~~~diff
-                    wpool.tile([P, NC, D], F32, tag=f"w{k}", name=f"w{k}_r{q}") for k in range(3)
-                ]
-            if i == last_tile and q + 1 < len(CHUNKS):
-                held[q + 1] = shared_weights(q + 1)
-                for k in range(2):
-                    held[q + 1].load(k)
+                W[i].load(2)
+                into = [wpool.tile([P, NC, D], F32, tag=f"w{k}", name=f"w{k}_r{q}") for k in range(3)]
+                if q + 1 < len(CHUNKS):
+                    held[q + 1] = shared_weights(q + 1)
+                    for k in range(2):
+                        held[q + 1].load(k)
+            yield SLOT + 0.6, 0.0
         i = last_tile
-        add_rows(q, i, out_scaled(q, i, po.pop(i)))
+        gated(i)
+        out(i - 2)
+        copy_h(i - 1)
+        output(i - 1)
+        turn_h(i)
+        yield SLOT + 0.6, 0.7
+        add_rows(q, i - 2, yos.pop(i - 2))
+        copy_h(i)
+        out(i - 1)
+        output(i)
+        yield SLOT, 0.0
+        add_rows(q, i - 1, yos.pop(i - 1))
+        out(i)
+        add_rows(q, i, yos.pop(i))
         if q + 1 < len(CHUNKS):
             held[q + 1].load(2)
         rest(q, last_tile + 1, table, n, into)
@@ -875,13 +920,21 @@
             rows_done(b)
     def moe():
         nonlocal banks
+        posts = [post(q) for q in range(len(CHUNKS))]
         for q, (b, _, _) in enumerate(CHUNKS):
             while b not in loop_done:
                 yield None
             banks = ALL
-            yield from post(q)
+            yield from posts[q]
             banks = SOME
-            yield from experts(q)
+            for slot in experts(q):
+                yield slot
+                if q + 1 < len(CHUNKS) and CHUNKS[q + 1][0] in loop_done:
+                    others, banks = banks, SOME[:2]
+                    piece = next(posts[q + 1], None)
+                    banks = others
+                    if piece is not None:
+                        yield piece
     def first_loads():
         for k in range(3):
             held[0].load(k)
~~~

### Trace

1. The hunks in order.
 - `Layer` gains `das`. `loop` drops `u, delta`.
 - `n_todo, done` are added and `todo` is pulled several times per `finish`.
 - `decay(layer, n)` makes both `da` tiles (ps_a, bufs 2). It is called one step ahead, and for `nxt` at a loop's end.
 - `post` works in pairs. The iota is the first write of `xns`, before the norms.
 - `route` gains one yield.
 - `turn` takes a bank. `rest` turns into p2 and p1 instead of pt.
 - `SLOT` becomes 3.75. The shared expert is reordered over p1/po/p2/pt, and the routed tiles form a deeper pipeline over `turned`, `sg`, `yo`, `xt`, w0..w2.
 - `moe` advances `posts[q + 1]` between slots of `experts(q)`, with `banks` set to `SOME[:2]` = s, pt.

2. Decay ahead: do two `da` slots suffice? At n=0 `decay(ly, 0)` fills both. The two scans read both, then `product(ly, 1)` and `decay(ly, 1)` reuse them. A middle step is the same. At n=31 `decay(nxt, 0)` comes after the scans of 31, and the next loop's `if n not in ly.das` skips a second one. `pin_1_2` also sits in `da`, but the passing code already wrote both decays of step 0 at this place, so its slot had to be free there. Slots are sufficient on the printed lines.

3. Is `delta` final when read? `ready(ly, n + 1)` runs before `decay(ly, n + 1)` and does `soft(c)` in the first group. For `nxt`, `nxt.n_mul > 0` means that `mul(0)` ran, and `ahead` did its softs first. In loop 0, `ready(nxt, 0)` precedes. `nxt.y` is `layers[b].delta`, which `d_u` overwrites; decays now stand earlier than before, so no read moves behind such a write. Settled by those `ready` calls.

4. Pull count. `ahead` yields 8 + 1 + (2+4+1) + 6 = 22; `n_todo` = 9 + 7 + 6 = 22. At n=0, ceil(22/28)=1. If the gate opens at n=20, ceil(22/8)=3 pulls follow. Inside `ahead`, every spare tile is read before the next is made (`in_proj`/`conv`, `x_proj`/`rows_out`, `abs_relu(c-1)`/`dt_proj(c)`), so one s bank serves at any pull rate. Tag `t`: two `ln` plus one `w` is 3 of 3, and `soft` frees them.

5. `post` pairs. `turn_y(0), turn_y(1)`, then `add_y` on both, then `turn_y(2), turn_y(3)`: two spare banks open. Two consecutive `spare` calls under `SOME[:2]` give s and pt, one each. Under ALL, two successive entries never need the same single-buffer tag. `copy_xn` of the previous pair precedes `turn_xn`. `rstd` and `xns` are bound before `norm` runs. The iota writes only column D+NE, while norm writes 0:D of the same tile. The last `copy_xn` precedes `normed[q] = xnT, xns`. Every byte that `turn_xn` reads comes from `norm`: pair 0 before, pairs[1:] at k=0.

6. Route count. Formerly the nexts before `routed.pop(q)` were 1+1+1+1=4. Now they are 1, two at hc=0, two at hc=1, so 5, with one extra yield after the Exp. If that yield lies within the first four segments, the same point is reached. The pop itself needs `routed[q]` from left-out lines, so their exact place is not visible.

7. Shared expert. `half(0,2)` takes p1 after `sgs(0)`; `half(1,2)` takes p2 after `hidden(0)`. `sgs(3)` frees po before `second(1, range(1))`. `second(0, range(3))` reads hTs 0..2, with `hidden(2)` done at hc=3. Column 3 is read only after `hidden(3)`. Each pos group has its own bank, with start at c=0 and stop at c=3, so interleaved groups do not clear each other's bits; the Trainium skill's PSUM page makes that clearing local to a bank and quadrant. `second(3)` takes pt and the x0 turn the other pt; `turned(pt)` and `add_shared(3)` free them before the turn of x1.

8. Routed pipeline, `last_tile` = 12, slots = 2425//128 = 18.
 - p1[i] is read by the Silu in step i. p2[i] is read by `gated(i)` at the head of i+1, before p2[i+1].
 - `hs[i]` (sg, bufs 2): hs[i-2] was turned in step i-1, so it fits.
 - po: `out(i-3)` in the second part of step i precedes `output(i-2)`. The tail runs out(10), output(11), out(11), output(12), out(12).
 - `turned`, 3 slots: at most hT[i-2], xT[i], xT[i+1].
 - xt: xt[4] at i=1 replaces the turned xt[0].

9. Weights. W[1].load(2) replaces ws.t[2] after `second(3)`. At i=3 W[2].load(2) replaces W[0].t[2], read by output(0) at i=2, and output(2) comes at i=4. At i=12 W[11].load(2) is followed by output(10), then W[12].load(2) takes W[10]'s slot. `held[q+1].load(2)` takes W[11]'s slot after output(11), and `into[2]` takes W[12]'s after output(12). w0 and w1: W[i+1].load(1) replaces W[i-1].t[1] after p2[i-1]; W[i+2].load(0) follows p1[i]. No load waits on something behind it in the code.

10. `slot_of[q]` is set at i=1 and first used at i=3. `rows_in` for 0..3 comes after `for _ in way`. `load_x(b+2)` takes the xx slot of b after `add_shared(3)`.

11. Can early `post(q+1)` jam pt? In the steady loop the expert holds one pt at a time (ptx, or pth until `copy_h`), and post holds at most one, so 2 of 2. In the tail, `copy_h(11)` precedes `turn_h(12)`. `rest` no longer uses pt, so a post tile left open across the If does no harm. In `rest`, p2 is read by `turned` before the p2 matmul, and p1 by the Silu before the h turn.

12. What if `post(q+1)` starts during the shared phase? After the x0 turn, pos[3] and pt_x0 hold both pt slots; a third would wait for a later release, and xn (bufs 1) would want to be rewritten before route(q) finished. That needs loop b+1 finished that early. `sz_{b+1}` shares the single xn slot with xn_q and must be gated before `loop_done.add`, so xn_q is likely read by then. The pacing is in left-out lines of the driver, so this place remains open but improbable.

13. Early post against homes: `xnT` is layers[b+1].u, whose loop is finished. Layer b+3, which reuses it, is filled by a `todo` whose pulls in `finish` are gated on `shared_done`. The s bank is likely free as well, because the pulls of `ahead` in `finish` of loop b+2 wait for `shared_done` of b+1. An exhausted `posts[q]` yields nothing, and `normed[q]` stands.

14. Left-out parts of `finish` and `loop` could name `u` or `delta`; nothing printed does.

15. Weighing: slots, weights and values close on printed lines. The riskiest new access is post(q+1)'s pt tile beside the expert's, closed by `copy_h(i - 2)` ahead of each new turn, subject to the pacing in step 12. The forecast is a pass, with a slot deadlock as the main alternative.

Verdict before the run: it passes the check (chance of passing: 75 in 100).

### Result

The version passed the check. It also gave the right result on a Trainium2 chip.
════════════════
#### [Task]
The response must hold only the lines above from the line with "6. Route count." through the line with "- xt: xt[4]", each copied exactly, both ends kept.

#### [Response for this exercise]
6. Route count. Formerly the nexts before `routed.pop(q)` were 1+1+1+1=4. Now they are 1, two at hc=0, two at hc=1, so 5, with one extra yield after the Exp. If that yield lies within the first four segments, the same point is reached. The pop itself needs `routed[q]` from left-out lines, so their exact place is not visible.

7. Shared expert. `half(0,2)` takes p1 after `sgs(0)`; `half(1,2)` takes p2 after `hidden(0)`. `sgs(3)` frees po before `second(1, range(1))`. `second(0, range(3))` reads hTs 0..2, with `hidden(2)` done at hc=3. Column 3 is read only after `hidden(3)`. Each pos group has its own bank, with start at c=0 and stop at c=3, so interleaved groups do not clear each other's bits; the Trainium skill's PSUM page makes that clearing local to a bank and quadrant. `second(3)` takes pt and the x0 turn the other pt; `turned(pt)` and `add_shared(3)` free them before the turn of x1.

8. Routed pipeline, `last_tile` = 12, slots = 2425//128 = 18.
 - p1[i] is read by the Silu in step i. p2[i] is read by `gated(i)` at the head of i+1, before p2[i+1].
 - `hs[i]` (sg, bufs 2): hs[i-2] was turned in step i-1, so it fits.
 - po: `out(i-3)` in the second part of step i precedes `output(i-2)`. The tail runs out(10), output(11), out(11), output(12), out(12).
 - `turned`, 3 slots: at most hT[i-2], xT[i], xT[i+1].
 - xt: xt[4] at i=1 replaces the turned xt[0].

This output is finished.